Abstract:
A system for announcing operating conditions of a plant includes an identifying unit identifying plant site operating conditions on the basis of information signals indicative of the operating conditions at plate sites at the plant site, a voice message signal generating unit determining plant site operating instruction signals on the basis of the identified plant operating conditions and converting the determined instruction signals into corresponding voice message signals, a voice message signal output unit, and a voice message announcing order selection unit including a memory for temporarily storing the voice message signals, an announcing order determining unit for determining the order of announcement of the stored voice message signals, and an output selecting unit for sequentially applying the stored voice message signals to the message signal output unit in the determined order.

Description:
BACKGROUND OF THE INVENTION 
     This invention relates to a method and system for announcing, by voice messages, the operating conditions of a plant such as a thermal power plant, or announcing a change or changes in the operating conditions of such a plant, and more particularly to an announcing method and system suitable for application to a plant where a plurality of voice message announcing devices are provided. 
     A prior art device for announcing the operating conditions of a plant such as a thermal power plant by voice messages is disclosed in, for example, JP-A-59-62193 or JP-A-57-199006. According to the disclosed device, various process variables indicating the operating conditions of the plant are detected, and, when occurrence of an abnormal operating condition is detected, it is automatically announced by a voice message or when a change in the operating conditions is detected, it is also announced by a voice message, so that operators working in the plant can be immediately informed of the occurrence of the abnormal operating condition or the change in the operating conditions. 

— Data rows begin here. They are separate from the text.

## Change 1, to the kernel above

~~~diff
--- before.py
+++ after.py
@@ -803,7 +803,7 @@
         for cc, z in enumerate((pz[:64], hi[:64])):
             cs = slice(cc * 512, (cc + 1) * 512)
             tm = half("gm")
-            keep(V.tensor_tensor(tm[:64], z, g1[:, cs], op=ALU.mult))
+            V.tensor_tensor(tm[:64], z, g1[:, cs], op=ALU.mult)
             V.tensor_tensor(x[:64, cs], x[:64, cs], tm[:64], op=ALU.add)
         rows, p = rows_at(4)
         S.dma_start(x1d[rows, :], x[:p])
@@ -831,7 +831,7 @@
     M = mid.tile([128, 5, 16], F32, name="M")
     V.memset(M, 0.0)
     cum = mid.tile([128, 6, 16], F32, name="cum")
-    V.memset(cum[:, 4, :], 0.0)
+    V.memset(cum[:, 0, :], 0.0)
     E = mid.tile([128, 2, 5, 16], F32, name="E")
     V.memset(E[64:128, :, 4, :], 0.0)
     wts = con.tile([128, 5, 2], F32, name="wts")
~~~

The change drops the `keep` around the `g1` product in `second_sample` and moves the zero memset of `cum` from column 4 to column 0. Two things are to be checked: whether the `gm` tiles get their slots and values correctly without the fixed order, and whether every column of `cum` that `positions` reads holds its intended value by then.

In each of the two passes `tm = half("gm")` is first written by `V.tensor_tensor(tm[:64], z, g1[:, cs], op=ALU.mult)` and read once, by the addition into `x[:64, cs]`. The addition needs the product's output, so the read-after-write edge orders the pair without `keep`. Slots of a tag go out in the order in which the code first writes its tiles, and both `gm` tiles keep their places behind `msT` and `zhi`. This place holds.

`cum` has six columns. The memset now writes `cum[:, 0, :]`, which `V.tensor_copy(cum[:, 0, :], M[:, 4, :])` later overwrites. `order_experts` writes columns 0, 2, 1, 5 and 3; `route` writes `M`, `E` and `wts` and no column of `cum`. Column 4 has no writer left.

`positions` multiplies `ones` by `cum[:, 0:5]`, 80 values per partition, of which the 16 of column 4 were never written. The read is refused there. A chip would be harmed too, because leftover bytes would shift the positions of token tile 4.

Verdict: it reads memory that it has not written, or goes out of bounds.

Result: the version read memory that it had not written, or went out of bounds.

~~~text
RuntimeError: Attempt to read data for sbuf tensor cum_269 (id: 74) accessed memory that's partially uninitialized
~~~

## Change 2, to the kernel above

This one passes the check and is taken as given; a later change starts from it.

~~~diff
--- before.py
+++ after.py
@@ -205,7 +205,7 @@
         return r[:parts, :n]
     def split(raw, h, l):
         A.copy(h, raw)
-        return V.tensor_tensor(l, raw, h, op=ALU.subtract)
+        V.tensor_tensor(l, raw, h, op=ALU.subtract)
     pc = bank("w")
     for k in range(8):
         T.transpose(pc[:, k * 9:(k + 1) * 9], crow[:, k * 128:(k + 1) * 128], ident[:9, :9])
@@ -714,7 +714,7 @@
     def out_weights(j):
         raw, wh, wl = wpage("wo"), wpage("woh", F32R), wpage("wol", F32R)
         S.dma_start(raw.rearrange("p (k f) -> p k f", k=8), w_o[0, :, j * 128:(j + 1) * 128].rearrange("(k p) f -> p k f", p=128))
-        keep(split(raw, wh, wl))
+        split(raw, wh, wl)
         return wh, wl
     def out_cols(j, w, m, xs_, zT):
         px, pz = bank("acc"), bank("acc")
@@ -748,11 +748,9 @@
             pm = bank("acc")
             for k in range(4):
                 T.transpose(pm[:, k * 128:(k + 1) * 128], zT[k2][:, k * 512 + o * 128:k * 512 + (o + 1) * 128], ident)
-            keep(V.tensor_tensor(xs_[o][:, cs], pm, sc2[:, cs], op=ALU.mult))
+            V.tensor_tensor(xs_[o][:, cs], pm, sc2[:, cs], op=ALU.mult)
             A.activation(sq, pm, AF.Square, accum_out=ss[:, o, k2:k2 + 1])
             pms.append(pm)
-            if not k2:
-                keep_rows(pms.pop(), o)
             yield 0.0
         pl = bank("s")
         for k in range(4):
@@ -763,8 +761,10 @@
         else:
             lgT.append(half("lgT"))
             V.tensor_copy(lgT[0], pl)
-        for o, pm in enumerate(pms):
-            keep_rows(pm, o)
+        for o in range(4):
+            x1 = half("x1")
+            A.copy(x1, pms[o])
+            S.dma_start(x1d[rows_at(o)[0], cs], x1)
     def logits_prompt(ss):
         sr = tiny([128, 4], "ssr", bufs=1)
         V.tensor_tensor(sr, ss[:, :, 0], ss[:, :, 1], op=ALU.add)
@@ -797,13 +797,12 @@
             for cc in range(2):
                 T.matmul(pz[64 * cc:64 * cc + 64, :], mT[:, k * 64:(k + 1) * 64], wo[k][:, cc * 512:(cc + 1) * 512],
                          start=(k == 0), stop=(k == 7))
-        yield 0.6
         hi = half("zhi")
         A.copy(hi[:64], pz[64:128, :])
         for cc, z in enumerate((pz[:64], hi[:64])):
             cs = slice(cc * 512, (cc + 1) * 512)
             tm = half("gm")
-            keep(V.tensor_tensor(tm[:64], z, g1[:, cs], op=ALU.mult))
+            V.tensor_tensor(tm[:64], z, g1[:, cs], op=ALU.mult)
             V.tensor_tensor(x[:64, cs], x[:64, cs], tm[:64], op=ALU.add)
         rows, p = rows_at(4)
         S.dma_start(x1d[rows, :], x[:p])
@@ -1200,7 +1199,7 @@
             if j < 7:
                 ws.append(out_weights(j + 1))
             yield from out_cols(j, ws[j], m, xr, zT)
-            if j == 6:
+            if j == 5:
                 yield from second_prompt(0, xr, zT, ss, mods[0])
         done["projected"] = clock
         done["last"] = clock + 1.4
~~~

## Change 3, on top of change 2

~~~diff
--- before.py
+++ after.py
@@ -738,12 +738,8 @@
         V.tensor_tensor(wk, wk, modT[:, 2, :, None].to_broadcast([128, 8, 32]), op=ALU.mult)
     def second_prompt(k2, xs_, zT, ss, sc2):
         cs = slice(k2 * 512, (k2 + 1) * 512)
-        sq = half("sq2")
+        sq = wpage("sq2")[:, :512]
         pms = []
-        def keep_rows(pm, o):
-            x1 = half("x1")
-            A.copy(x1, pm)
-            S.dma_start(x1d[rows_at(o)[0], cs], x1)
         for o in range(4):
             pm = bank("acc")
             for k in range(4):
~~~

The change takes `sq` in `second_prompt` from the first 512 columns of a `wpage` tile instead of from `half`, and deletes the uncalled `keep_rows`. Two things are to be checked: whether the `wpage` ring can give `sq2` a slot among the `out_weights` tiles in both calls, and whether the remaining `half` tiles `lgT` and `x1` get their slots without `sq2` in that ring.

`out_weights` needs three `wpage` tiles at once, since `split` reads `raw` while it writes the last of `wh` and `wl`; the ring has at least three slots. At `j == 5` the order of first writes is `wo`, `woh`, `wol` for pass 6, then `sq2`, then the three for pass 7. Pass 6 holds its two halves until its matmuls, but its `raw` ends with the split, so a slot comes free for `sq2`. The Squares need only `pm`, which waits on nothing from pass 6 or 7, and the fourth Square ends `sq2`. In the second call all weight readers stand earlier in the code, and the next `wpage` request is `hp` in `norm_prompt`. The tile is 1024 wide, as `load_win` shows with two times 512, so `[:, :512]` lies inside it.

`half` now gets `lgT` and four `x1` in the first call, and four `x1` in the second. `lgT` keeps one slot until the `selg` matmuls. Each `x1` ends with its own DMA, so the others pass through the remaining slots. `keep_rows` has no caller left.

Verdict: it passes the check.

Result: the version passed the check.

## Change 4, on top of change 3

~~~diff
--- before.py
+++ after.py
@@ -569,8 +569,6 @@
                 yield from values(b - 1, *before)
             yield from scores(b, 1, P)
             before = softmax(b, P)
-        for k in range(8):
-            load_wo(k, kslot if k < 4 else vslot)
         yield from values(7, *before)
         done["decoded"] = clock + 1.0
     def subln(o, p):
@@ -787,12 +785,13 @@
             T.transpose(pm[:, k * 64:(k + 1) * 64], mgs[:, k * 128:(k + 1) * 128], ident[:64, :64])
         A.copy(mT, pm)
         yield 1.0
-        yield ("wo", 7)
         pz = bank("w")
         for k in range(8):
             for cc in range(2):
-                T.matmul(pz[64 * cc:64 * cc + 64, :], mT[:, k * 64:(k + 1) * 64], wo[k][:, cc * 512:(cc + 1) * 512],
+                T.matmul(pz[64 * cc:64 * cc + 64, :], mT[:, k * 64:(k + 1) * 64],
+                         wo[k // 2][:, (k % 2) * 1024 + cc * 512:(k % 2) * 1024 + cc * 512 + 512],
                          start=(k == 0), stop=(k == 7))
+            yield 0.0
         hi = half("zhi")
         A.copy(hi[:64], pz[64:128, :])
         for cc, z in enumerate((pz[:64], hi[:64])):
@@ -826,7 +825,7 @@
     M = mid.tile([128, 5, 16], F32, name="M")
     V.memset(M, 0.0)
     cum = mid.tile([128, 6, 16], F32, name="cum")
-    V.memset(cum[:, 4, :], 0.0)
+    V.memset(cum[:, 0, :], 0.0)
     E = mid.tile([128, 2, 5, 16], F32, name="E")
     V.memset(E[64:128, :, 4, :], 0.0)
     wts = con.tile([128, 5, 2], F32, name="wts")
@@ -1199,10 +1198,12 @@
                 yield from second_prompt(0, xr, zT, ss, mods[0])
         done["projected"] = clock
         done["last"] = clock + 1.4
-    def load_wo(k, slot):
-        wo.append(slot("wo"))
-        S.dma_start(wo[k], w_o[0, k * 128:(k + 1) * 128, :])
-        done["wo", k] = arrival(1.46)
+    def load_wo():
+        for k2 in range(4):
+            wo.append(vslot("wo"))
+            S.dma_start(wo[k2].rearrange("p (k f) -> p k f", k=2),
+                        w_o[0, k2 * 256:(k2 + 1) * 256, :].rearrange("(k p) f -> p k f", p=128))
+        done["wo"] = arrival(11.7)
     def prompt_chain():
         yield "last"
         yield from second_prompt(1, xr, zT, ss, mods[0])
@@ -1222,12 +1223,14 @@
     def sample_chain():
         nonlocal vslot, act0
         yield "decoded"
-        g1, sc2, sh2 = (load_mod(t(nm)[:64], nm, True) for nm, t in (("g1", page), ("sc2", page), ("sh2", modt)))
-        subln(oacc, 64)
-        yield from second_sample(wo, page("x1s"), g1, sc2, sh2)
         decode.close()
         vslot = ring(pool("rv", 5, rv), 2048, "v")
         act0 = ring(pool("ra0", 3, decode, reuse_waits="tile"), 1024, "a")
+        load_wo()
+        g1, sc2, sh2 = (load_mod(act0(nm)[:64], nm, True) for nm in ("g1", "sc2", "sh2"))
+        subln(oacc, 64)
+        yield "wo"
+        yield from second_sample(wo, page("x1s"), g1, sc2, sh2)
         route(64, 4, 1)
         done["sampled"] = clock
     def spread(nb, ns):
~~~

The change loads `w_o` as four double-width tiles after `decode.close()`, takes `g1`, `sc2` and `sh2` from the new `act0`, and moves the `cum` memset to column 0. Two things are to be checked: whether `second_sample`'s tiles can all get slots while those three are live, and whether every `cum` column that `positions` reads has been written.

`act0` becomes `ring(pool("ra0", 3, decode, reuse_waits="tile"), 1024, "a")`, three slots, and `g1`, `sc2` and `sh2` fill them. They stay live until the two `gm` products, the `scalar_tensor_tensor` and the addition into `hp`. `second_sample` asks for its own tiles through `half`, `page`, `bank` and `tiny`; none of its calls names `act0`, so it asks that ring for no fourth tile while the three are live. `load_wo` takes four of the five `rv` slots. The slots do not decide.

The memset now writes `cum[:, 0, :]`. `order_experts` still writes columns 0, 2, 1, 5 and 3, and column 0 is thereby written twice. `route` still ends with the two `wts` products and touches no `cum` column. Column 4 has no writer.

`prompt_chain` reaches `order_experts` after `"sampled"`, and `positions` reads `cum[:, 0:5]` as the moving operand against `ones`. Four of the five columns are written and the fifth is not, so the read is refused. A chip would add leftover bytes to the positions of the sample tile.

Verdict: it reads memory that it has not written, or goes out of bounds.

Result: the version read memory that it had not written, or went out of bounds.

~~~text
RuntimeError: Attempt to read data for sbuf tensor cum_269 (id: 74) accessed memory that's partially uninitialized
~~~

     Practically, it is required to provide an independent voice message announcing device for each of individual suitably-divided units of the plant. When these voice message announcing devices operate independently of one another, voice messages pertaining to different operating conditions are announced simultaneously due to the absence of operational harmony among these devices. Consequently, a problem has arisen in which the announced voice messages mix with one another to an extent that the individual voice messages cannot be distinguished from one another by the operators. 
     SUMMARY OF THE INVENTION 
     With a view to solving the prior art problem described above, it is a primary object of the present invention to provide an automatic voice message announcing method and system for use in a plant such as a thermal power plant for sequentially announcing voice messages pertaining to different operating conditions without the possibility of intermixing messages even when a plurality of voice message announcing devices are provided in the plant. 

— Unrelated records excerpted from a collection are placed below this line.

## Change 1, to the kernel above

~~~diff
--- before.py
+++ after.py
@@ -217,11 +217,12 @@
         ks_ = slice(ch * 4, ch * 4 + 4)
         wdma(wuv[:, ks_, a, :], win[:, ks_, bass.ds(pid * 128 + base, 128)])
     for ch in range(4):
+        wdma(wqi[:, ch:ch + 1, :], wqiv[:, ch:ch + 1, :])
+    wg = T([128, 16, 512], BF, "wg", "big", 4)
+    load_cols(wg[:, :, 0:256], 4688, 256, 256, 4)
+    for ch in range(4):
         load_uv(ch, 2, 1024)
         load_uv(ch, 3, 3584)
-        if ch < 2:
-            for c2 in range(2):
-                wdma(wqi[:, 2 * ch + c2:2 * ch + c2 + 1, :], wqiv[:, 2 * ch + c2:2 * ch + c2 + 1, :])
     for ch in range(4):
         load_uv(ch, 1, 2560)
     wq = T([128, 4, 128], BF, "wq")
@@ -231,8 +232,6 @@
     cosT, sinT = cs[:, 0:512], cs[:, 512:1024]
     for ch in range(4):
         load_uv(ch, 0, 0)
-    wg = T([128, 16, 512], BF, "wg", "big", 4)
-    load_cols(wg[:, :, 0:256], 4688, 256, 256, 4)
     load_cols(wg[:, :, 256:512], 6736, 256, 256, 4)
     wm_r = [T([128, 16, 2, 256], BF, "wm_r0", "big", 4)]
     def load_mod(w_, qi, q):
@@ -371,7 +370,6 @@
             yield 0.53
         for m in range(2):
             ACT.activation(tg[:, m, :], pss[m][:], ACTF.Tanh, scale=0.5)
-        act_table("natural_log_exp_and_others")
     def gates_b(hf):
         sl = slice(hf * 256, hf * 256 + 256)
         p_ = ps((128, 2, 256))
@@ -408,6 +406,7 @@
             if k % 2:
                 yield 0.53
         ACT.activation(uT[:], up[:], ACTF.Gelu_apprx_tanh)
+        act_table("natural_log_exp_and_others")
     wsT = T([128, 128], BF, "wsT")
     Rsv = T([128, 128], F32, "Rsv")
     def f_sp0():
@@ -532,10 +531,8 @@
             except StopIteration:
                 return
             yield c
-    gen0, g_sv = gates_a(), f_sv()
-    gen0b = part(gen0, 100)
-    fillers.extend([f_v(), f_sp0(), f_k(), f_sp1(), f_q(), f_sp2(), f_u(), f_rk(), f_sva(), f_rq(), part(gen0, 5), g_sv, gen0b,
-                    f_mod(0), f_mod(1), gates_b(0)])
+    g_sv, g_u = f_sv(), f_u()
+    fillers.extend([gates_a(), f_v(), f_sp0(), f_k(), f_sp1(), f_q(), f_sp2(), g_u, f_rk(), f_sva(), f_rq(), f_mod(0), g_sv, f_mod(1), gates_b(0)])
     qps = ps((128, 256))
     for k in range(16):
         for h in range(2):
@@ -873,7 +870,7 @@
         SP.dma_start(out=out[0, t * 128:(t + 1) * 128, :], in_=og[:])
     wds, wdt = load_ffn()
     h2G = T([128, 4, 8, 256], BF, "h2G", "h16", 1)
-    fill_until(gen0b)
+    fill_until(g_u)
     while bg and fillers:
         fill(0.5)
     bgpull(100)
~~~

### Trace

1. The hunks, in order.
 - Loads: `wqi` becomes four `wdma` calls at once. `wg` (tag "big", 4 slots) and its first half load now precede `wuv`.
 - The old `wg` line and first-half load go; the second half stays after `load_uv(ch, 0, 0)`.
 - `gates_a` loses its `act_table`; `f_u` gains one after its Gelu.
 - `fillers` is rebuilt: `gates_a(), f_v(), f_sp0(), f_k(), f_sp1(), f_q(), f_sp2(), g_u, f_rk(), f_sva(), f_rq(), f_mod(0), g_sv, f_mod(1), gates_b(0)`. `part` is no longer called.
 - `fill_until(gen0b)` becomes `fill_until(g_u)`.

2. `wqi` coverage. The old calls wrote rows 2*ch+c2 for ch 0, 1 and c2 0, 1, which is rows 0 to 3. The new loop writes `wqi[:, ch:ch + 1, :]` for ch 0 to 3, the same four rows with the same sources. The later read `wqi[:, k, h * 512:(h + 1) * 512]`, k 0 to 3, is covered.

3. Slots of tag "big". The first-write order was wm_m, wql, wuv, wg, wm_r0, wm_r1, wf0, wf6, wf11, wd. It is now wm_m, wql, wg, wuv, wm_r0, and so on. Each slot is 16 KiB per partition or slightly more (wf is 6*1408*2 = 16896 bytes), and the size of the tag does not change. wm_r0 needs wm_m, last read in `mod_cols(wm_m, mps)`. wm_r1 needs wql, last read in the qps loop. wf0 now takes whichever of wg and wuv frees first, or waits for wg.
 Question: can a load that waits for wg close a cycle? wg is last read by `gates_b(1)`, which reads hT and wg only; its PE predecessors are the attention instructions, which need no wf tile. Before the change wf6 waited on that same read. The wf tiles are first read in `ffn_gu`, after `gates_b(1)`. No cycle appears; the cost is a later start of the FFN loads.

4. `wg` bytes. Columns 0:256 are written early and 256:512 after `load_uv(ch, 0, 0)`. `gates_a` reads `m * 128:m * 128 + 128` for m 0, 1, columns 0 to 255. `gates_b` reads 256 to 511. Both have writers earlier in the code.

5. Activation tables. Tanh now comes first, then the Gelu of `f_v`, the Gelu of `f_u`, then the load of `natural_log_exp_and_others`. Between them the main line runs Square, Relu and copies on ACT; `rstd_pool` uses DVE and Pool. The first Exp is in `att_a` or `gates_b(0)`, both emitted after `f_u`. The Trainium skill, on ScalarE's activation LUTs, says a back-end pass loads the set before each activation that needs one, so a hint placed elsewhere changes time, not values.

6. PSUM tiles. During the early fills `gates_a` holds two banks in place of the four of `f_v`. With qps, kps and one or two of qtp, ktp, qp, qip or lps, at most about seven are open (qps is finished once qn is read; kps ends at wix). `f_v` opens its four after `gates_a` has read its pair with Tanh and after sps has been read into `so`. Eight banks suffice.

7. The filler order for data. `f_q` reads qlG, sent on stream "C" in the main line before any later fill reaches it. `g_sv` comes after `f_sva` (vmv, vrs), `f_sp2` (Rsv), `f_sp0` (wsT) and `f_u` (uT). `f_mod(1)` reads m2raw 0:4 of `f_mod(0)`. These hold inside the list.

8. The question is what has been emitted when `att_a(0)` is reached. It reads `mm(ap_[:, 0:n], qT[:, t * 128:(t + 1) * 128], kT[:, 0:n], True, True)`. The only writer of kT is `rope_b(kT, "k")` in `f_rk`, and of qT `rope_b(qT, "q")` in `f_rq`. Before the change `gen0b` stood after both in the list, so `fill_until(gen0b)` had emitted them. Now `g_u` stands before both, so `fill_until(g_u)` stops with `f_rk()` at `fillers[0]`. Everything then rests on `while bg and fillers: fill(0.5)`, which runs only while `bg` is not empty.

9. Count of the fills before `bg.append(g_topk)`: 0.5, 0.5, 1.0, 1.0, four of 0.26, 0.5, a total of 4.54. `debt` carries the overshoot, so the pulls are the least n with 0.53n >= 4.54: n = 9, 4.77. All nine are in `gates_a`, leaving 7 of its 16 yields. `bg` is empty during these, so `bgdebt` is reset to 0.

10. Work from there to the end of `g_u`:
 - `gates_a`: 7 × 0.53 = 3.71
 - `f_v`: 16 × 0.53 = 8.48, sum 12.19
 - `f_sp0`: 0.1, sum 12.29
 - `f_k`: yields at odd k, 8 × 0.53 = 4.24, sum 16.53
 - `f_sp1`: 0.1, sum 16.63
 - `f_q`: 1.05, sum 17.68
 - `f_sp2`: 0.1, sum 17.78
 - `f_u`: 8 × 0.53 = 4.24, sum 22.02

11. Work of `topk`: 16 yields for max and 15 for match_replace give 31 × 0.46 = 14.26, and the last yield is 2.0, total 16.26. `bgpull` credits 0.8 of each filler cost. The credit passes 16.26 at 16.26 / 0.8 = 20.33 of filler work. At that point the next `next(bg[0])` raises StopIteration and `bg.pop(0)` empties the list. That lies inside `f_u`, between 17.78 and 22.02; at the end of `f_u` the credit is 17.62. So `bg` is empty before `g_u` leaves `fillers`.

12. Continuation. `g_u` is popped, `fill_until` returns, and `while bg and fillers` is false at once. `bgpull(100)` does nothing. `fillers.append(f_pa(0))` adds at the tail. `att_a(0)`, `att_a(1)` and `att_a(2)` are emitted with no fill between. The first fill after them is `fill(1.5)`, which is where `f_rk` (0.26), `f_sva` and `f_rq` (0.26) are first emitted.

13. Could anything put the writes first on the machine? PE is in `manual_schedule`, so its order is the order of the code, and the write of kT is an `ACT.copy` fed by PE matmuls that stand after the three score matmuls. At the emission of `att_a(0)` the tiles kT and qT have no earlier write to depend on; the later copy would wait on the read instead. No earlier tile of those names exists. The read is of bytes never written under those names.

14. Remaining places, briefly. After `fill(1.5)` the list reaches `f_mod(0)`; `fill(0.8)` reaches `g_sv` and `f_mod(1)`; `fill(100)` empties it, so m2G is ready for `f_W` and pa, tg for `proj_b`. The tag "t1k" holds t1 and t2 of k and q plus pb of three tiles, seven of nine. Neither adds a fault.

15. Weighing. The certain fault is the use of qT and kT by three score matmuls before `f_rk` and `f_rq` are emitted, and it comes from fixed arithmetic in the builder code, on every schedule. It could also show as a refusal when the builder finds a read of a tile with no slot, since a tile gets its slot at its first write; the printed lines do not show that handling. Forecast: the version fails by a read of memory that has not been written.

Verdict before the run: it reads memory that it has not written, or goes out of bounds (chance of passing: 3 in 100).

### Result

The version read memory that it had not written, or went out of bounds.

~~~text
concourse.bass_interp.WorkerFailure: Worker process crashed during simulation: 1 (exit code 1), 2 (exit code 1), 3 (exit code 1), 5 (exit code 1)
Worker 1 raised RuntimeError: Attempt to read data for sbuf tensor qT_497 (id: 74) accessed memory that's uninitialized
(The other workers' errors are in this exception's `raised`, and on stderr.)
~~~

     According to the present invention which attains the above object, the priority order of announcement of voice message signals generated from a plurality of independent voice message announcing devices is determined according to their importance, and the messages are serially announced according to the determined priority order. 
     The voice message signals generated in parallel from the plural independent voice message announcing devices are passed through a common message announcing order selection unit in which the parallel voice message signals demanding announcement are changed into serial signals according to the priority order determined by their relative importance. Thus, the voice message signals generated from the respectively independent plural voice message announcing devices do not mix together, so that the plural operating condition messages can be easily distinguished from one another by the operators. This is advantageous in that, not only can the operators clearly hear the voice messages without any mistake or misinterpretation, but also the noise due to intermixing of voice messages is prevented, improving the environment in which the operators work. 
    
    
     BRIEF DESCRIPTION OF THE DRAWINGS 
     FIG. 1 is a block diagram showing the structure of a preferred embodiment of the automatic voice message announcing system of the present invention. 

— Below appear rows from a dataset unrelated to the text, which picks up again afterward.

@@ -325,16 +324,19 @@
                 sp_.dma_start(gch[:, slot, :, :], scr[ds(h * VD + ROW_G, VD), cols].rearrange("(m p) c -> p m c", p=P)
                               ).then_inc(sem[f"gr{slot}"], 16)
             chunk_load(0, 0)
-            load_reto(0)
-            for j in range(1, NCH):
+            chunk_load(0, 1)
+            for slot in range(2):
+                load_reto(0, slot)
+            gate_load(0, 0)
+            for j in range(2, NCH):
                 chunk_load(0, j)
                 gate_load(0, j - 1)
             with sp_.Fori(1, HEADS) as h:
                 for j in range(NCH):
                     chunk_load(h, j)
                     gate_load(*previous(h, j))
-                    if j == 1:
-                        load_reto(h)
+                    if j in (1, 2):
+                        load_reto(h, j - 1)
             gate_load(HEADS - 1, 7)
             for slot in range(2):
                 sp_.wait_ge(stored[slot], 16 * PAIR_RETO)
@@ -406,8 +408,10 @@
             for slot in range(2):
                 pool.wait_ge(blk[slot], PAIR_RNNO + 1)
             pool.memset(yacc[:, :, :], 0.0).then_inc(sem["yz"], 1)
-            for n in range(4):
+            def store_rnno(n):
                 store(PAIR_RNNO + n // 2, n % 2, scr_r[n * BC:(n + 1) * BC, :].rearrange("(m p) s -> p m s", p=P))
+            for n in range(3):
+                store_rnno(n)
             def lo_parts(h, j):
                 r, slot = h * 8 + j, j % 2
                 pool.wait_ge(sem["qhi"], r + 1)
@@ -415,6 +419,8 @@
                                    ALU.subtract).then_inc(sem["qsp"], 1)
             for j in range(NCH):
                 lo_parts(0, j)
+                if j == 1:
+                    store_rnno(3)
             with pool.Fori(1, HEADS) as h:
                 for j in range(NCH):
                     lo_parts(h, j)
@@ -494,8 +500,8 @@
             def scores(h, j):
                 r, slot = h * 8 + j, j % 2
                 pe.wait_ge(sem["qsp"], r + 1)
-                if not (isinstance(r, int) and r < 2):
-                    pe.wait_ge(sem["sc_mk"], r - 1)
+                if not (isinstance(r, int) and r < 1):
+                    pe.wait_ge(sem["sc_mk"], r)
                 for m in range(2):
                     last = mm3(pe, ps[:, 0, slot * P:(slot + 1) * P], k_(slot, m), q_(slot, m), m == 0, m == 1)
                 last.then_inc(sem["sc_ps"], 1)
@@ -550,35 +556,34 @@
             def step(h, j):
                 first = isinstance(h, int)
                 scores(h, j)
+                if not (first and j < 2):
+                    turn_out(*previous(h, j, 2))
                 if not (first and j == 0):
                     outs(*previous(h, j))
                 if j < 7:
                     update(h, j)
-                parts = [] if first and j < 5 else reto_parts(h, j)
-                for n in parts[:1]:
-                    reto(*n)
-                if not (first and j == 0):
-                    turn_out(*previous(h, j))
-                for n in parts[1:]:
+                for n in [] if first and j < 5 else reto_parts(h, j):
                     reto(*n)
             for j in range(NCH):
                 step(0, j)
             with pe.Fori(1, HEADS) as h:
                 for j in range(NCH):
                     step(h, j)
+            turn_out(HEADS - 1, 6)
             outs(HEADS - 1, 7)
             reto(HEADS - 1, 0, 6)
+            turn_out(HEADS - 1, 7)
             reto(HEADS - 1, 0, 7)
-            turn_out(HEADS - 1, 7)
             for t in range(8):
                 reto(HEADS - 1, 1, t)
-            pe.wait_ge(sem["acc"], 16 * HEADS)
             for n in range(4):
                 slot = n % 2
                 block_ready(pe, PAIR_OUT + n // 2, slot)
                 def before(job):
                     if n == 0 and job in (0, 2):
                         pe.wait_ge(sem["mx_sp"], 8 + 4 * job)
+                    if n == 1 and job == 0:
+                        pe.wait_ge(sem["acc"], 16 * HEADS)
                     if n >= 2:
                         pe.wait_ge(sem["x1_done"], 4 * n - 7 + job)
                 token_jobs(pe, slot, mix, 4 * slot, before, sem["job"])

     FIG. 2 is a block diagram illustrating the function of the message announcing order selection unit shown in FIG. 1. 
     FIG. 3 is a flow chart showing a practical example of the operation of the message announcing order selection unit shown in FIG. 2. 
     FIG. 4A shows a message announcing pattern according to a prior art system, and 
     FIG. 4B shows a message announcing pattern according to this invention. 
    
    
     DESCRIPTION OF THE PREFERRED EMBODIMENT 
     A preferred embodiment of the present invention, when applied to, for example, a thermal power plant, will now be described in detail with reference to FIGS. 1, 2 and 3.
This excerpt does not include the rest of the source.